Catering to the end user's desire for ease of use, Yedwab also sees a market for portals. "A Web portal can provide access to all types of documents," comments Yedwab. "It can be configured to allow a user to only see the documents that have relevance to his/her job, and putting them all in a centralized place eliminates the need to search for them."
In addition to increasing productivity, using Web technology can also generate ROI. "One of our customers combined report output with relevant electronic documents and made them available online. They reduced the number of custom reports and realized significant savings." Users have the reports when they need them, possibly even from remote sites. Security rules can be enforced to prevent access by employees who aren't authorized to view the information.
"Tie the document management functions to e-mail integration, and your users gain even more ROI while keeping costs down," says Buchart. For example, using e-mail to route workflow makes use of existing technology while making the overall process more efficient. An e-mail-based workflow also improves efficiency by allowing workers to participate in the process. If the executive who needs to approve a purchase order is in an airport, he can be notified on his handheld and make the decision instead of holding up the process.
While these Web technologies will make life simpler for end users, they can also make life simpler for integrators. "The trend in all technologies toward browser-based and e-mail integration is much easier than trying to join applications," says Buchart. "Web technologies allow people to tie processes together on Web servers, which are easier to implement." Buchart points to a customer in England who implemented an SAP integration with a browser-based server application. "It was much easier than writing a lot of DLLs [dynamic link libraries] and OCXs [ActiveX file extensions]. From a deployment standpoint, there are no installers on desktops and the upgrades are easier."

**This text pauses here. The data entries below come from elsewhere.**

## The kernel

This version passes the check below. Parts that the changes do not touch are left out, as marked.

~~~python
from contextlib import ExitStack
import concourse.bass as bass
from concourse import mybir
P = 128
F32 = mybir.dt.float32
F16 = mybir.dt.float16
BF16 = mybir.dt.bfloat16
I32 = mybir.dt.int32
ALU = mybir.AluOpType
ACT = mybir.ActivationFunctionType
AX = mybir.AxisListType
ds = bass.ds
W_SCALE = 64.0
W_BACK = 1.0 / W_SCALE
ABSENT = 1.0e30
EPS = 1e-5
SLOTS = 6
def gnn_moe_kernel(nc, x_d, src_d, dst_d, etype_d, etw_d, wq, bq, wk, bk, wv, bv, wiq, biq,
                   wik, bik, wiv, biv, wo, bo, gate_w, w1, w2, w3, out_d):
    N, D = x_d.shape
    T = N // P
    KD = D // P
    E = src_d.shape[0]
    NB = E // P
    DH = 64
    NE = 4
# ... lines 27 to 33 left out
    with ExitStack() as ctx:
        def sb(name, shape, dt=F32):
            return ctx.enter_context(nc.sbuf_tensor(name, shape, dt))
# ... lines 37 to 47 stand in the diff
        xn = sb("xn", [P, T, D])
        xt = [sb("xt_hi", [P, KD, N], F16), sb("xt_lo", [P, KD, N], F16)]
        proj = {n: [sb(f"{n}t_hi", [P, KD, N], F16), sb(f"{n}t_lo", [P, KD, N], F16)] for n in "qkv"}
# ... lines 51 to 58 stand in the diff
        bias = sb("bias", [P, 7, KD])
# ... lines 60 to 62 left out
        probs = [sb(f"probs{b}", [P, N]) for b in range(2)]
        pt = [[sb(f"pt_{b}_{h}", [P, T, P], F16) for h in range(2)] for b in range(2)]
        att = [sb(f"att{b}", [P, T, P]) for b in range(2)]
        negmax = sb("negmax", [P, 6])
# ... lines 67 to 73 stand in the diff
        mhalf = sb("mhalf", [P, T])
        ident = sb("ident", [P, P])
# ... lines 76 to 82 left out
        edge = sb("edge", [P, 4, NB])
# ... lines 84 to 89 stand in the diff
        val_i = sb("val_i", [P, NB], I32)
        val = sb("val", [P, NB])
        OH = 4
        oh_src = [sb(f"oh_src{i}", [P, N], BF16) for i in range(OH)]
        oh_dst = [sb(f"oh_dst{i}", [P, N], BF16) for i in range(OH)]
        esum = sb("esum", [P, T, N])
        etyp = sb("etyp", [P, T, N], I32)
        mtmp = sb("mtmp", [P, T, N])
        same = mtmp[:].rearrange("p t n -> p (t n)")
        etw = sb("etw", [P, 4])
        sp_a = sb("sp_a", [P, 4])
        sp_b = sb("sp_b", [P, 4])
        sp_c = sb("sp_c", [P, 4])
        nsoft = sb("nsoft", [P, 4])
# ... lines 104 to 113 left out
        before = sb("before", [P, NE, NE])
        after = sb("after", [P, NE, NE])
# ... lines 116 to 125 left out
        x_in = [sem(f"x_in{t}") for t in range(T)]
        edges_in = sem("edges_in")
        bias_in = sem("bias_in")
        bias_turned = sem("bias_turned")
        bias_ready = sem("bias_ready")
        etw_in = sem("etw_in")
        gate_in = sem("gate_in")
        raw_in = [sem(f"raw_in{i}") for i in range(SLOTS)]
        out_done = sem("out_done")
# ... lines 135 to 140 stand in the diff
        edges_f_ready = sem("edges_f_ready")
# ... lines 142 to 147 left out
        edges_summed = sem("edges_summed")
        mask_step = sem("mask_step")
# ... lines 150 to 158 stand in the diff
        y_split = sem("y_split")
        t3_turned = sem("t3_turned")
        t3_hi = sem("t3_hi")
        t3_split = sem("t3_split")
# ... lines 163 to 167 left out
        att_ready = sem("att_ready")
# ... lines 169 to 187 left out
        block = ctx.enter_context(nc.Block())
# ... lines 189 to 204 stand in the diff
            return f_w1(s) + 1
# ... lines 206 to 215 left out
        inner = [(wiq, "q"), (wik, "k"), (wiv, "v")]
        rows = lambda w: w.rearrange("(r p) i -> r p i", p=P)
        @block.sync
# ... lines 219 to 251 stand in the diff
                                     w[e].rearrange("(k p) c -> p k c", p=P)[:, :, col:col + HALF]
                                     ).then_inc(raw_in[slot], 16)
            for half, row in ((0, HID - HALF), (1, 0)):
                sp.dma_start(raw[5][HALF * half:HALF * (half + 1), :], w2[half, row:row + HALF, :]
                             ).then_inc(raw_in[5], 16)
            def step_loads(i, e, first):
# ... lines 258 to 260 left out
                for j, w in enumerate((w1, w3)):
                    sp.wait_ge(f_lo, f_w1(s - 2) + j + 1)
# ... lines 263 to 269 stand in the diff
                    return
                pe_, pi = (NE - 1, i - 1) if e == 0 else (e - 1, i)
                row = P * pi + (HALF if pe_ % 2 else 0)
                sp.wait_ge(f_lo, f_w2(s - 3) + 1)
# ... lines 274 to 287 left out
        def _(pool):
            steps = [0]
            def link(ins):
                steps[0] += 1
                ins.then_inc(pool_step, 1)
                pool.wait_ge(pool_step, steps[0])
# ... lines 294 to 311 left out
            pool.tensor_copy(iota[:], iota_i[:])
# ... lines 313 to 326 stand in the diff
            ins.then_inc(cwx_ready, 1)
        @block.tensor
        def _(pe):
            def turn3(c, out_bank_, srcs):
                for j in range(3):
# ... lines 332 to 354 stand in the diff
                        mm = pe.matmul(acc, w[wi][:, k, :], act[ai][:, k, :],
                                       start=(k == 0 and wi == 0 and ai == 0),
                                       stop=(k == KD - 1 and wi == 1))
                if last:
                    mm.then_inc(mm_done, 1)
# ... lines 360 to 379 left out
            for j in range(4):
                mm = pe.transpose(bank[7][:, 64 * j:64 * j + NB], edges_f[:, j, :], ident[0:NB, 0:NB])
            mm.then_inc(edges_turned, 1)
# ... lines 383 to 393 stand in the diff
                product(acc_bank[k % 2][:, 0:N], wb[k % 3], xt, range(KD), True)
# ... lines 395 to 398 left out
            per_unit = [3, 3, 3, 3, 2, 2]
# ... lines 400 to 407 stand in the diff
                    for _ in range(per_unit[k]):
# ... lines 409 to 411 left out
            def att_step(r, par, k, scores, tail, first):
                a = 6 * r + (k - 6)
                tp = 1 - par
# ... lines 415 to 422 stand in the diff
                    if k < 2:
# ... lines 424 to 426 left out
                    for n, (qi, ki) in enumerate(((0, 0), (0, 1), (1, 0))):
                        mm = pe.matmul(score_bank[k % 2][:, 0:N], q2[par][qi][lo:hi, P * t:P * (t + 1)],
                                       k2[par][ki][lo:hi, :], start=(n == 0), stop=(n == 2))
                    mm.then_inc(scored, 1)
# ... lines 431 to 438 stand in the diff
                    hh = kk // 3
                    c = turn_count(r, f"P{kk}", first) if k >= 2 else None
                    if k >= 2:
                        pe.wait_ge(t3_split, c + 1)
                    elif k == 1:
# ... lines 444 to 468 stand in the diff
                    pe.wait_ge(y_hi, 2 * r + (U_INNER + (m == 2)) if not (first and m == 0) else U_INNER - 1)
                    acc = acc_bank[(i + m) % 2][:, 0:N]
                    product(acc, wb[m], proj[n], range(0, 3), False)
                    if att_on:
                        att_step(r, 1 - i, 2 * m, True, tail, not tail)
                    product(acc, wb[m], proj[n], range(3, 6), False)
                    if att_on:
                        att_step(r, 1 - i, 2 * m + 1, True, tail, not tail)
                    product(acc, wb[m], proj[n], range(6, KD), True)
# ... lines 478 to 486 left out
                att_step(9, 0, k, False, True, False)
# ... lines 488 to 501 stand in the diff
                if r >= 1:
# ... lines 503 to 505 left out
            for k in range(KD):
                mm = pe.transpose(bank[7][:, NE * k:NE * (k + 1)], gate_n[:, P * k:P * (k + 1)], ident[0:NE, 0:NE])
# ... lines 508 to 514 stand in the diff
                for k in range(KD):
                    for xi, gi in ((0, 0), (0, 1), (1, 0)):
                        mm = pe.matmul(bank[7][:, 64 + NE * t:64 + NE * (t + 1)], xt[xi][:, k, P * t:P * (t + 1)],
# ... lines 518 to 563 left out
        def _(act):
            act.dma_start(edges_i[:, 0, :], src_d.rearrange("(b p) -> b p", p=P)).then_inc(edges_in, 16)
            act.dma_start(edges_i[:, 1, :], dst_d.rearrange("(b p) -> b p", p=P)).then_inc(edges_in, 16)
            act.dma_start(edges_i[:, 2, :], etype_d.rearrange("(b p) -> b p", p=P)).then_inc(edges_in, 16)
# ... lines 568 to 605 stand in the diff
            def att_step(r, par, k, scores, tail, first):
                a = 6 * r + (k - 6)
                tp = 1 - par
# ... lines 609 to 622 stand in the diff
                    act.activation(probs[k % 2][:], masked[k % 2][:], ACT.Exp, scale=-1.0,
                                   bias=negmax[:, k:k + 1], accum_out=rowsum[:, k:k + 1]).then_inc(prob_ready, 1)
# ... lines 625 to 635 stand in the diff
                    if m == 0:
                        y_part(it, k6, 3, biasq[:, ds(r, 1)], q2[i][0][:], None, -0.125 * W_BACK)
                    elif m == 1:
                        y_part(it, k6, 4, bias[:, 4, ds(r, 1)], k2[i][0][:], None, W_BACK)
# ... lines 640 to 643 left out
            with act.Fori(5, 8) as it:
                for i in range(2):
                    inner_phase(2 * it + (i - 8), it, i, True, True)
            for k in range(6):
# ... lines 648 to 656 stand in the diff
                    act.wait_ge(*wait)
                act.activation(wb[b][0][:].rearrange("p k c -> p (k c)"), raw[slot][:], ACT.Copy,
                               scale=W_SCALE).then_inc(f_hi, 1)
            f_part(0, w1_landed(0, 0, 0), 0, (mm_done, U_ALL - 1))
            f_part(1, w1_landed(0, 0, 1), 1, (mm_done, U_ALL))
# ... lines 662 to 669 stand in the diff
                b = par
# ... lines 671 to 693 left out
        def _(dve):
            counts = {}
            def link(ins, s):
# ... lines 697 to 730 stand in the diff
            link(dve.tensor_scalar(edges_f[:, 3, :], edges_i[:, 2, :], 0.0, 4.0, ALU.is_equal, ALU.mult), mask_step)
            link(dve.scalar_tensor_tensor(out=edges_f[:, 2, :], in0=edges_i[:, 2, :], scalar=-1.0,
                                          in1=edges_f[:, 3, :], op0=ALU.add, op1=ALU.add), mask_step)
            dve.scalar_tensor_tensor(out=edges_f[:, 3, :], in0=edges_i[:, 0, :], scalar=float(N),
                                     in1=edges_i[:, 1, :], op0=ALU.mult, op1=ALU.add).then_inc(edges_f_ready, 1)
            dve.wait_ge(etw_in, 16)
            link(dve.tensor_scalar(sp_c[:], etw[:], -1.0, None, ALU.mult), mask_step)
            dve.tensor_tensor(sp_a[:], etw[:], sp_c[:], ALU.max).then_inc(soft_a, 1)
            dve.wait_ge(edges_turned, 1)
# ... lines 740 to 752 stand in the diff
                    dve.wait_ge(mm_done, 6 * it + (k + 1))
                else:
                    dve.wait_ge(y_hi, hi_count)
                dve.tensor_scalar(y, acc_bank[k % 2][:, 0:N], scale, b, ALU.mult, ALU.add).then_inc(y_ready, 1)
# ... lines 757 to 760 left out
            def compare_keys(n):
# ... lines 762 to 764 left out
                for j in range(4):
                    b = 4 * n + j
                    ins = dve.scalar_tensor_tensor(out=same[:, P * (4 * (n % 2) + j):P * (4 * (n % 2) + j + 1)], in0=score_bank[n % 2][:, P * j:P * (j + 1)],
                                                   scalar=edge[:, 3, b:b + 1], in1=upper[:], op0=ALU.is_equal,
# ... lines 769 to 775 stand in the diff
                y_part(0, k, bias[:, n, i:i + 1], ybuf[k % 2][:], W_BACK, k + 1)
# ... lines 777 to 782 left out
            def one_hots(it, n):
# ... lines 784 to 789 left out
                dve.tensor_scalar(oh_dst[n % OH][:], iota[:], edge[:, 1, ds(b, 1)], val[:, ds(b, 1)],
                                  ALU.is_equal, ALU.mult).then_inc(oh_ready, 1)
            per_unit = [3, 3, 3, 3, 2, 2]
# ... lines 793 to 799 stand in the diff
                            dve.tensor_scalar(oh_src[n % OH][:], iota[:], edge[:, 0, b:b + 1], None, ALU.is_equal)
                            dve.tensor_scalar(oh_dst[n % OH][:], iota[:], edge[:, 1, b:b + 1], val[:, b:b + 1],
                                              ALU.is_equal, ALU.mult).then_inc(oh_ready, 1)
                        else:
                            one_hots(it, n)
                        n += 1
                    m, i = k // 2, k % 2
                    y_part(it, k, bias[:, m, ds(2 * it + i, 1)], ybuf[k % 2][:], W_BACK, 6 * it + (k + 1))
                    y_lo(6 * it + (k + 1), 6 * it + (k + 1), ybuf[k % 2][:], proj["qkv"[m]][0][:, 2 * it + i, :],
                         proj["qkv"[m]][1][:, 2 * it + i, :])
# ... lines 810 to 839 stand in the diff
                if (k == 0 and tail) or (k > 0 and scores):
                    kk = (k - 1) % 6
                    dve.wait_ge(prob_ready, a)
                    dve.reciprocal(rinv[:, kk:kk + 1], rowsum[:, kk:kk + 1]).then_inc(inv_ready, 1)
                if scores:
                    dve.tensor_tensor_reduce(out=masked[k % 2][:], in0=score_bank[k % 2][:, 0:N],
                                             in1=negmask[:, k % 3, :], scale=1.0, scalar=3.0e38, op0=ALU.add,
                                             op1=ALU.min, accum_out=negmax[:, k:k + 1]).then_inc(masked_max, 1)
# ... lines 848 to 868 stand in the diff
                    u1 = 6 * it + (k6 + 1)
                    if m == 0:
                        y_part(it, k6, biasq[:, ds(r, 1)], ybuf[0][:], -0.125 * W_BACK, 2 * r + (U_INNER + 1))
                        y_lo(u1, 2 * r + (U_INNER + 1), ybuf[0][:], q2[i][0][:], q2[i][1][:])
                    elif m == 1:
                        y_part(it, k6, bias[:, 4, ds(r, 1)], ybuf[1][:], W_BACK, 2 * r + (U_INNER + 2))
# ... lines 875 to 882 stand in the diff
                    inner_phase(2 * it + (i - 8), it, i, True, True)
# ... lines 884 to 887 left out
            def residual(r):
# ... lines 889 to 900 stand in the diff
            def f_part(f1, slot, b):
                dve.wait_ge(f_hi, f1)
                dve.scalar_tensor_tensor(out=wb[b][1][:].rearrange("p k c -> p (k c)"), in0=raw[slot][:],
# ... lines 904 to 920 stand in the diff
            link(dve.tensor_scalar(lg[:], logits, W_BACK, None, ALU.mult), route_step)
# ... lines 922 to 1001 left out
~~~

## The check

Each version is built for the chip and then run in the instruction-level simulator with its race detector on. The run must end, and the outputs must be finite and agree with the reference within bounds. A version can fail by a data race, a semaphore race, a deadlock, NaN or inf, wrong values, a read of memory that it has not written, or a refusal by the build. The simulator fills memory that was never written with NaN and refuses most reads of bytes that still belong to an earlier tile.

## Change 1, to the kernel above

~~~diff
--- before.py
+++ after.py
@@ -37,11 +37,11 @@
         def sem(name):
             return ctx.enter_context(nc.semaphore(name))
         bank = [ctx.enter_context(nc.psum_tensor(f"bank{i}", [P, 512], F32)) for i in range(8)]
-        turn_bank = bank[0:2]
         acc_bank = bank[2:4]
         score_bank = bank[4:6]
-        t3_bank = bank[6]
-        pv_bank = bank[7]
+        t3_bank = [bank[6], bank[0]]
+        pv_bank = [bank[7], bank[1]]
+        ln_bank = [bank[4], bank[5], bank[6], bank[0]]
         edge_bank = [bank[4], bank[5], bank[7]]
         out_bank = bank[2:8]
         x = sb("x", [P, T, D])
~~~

Change Your Approach To Imaging, Increase Your Profits
In a competitive market, being able to provide ERP integration is a way for imaging VARs to stand out. "The competition in the imaging market is the same guys selling the same products, and all they're doing is beating each other up," says Hogg. "Where there's less competition, VARs can claim a larger portion of the dollars spent." Hogg believes that many imaging VARs haven't moved into this potentially lucrative market because it requires a significantly different approach. "Most resellers haven't opened their eyes and asked specific questions because they are afraid to go outside their comfort zone," contends Hogg. "They are so used to just providing storage and retrieval, they don't even know what to ask."
If VARs look at imaging as a technology that can drive a line of business application instead of a self-contained solution, the size of potential deals increases. "Viewing imaging as a stand-alone solution cuts VARs out of larger enterprise-wide implementations," says Hogg. "Where we saw declines in typical scan, store, and retrieve applications, we grew by 65% last year even after September 11, and that's based entirely on the ERP/CRM business. I can't count the number of stand-alone solutions our resellers have replaced. Some of those involve customers with tens of thousands of SAP seats."
While some VARs may be hesitant to share a client engagement with another integrator, resellers who don't have ERP expertise may want to consider teaming up. "There's a big opportunity for imaging VARs to work with ERP VARs if they're willing to share in the bigger game," says Buchart. "It may be too much of a challenge to step up to the plate and go it alone, but if they know imaging, workflow, and e-mail integration, they can get 50% of something instead of 100% of nothing."